#### What to work on:
Going down the listing below, print exactly each line from the one with "a lesser one." up to and including the one with "NonfiniteError: aggd_151 has", and skip the rest.

#### Data supplied:
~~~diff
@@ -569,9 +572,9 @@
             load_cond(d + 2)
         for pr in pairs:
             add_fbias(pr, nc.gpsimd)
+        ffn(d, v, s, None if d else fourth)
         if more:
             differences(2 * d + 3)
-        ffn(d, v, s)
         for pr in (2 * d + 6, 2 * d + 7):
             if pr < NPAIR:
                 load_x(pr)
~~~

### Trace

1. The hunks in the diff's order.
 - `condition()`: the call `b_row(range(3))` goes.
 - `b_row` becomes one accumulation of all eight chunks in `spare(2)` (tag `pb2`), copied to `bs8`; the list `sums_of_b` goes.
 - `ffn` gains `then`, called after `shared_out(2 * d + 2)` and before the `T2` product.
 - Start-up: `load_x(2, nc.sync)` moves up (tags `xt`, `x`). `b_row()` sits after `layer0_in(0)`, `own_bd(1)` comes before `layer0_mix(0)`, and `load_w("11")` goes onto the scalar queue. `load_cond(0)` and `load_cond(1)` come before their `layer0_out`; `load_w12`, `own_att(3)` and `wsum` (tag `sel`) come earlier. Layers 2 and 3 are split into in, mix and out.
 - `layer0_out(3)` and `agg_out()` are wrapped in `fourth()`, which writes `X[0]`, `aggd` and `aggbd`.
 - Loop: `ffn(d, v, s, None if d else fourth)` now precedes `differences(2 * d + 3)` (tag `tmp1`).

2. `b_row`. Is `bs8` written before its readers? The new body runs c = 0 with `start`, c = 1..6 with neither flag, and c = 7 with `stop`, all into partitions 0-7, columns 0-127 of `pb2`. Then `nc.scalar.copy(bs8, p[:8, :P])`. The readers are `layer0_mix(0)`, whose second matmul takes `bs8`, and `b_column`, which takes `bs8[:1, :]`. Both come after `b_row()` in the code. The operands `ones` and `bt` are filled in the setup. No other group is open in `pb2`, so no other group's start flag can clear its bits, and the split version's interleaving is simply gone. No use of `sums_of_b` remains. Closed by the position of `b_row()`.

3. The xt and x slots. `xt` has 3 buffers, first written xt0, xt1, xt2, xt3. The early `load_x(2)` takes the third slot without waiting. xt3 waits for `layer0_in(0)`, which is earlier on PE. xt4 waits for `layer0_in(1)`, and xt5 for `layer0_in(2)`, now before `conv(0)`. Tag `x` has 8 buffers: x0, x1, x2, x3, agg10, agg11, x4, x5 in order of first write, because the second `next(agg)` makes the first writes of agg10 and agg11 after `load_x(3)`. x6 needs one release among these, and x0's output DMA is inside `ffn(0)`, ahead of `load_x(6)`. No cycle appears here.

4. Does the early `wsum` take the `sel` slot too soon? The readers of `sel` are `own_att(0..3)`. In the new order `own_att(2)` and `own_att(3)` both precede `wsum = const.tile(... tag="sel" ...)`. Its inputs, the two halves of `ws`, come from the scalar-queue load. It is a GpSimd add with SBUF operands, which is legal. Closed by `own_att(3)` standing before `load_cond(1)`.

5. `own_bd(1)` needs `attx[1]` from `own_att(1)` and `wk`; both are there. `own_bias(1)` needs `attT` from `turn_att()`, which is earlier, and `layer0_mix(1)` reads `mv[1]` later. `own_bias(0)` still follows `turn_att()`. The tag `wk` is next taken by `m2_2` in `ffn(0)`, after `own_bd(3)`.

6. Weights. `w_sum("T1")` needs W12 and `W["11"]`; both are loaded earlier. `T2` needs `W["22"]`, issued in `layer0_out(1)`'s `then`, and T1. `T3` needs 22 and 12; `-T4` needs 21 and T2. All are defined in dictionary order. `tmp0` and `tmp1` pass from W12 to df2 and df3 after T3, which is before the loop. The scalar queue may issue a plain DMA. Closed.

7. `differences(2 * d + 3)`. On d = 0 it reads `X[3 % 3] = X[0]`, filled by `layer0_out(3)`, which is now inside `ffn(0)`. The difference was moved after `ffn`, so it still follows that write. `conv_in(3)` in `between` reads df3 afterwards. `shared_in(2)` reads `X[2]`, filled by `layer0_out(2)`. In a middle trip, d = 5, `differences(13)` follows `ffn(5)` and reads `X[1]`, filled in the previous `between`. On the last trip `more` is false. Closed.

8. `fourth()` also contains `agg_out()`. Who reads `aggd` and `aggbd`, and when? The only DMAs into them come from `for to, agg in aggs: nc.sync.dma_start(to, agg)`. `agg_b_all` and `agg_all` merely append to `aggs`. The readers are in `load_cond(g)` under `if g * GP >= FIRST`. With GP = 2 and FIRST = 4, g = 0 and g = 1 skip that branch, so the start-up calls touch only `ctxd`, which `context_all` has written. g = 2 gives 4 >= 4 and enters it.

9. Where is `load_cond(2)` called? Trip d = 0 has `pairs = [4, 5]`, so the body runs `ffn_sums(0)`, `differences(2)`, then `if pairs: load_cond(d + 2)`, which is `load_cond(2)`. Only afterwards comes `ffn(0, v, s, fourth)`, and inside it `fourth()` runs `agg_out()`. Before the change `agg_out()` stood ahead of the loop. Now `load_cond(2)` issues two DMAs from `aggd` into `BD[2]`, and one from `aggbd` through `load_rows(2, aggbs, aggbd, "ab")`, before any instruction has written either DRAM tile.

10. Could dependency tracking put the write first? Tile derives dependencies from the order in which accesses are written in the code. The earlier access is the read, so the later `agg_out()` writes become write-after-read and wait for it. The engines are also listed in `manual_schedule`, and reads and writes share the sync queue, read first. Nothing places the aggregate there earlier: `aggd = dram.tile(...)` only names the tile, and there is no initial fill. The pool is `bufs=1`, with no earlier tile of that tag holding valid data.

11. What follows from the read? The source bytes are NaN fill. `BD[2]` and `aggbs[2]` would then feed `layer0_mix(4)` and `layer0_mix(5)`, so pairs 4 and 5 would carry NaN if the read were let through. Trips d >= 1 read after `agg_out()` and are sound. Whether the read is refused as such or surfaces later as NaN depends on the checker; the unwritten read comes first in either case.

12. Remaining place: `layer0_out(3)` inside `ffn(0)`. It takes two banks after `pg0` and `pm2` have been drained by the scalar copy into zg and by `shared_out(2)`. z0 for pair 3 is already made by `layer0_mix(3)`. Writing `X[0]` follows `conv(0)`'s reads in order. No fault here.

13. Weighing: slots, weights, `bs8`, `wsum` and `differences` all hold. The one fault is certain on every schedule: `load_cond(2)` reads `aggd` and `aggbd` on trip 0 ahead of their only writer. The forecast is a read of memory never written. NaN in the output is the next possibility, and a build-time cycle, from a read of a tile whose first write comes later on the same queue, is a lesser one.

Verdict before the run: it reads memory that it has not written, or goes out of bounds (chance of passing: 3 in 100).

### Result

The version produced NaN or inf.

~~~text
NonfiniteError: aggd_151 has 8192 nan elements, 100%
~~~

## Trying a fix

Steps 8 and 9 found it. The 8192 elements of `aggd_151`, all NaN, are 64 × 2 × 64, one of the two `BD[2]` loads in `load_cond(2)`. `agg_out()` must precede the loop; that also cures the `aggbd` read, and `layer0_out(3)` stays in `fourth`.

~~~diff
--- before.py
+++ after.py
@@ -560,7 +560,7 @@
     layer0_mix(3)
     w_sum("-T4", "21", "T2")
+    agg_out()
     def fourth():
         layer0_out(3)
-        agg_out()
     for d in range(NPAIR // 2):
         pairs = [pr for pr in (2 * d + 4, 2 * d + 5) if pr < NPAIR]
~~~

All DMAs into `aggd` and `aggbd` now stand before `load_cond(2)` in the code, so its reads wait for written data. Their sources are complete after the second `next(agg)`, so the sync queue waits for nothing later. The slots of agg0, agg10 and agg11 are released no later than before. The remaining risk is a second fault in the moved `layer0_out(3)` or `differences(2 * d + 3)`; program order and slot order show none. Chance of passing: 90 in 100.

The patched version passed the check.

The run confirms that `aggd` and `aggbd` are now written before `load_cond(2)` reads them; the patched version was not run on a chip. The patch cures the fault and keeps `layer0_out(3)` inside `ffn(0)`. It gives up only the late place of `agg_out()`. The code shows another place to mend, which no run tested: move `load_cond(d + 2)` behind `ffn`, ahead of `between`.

#### Response below:
13. Weighing: slots, weights, `bs8`, `wsum` and `differences` all hold. The one fault is certain on every schedule: `load_cond(2)` reads `aggd` and `aggbd` on trip 0 ahead of their only writer. The forecast is a read of memory never written. NaN in the output is the next possibility, and a build-time cycle, from a read of a tile whose first write comes later on the same queue, is a lesser one.

Verdict before the run: it reads memory that it has not written, or goes out of bounds (chance of passing: 3 in 100).

### Result

The version produced NaN or inf.

~~~text
NonfiniteError: aggd_151 has 8192 nan elements, 100%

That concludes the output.